BEGIN INPUT DATA

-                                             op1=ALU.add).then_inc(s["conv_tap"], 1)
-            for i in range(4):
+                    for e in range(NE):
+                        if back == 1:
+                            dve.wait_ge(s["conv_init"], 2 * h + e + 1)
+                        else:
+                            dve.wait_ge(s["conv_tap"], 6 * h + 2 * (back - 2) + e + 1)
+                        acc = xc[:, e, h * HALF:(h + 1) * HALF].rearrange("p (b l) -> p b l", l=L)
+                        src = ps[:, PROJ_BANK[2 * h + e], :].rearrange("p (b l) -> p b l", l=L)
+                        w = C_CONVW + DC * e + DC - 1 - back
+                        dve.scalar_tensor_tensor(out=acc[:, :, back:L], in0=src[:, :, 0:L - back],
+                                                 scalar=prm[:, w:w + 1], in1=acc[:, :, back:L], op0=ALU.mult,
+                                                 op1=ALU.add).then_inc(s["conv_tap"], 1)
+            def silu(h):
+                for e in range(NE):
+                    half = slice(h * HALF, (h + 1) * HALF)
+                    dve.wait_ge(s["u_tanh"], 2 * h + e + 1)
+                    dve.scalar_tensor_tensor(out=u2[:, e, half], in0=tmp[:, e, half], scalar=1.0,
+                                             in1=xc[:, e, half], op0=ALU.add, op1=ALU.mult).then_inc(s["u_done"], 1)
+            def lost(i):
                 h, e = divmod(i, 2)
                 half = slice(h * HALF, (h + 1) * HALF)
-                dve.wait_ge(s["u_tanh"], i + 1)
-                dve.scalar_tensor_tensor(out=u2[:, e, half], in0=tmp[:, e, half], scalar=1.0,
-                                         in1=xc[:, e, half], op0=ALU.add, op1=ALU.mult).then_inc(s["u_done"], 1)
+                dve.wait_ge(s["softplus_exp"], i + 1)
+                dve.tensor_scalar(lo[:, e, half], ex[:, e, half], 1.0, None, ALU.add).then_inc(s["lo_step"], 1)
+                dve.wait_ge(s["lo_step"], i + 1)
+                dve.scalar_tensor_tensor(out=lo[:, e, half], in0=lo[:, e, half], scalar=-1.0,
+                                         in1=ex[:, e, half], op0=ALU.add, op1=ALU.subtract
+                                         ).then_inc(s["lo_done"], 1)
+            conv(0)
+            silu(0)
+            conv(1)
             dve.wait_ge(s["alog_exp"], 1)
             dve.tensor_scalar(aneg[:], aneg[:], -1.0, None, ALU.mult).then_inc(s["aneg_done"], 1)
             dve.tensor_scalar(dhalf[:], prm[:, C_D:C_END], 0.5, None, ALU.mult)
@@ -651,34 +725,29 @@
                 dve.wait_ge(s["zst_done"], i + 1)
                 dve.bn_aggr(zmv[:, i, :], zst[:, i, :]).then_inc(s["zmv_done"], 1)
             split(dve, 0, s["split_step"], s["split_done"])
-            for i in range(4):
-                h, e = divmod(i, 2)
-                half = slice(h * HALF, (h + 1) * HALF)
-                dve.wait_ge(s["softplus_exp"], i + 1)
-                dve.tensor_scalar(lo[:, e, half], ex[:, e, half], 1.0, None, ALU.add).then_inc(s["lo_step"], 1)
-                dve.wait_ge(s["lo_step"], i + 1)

END INPUT DATA

* PROBLEM STATEMENT *
Find how many lines above include "slice", then write only that count.

* RESPONSE TO THIS EXERCISE *
3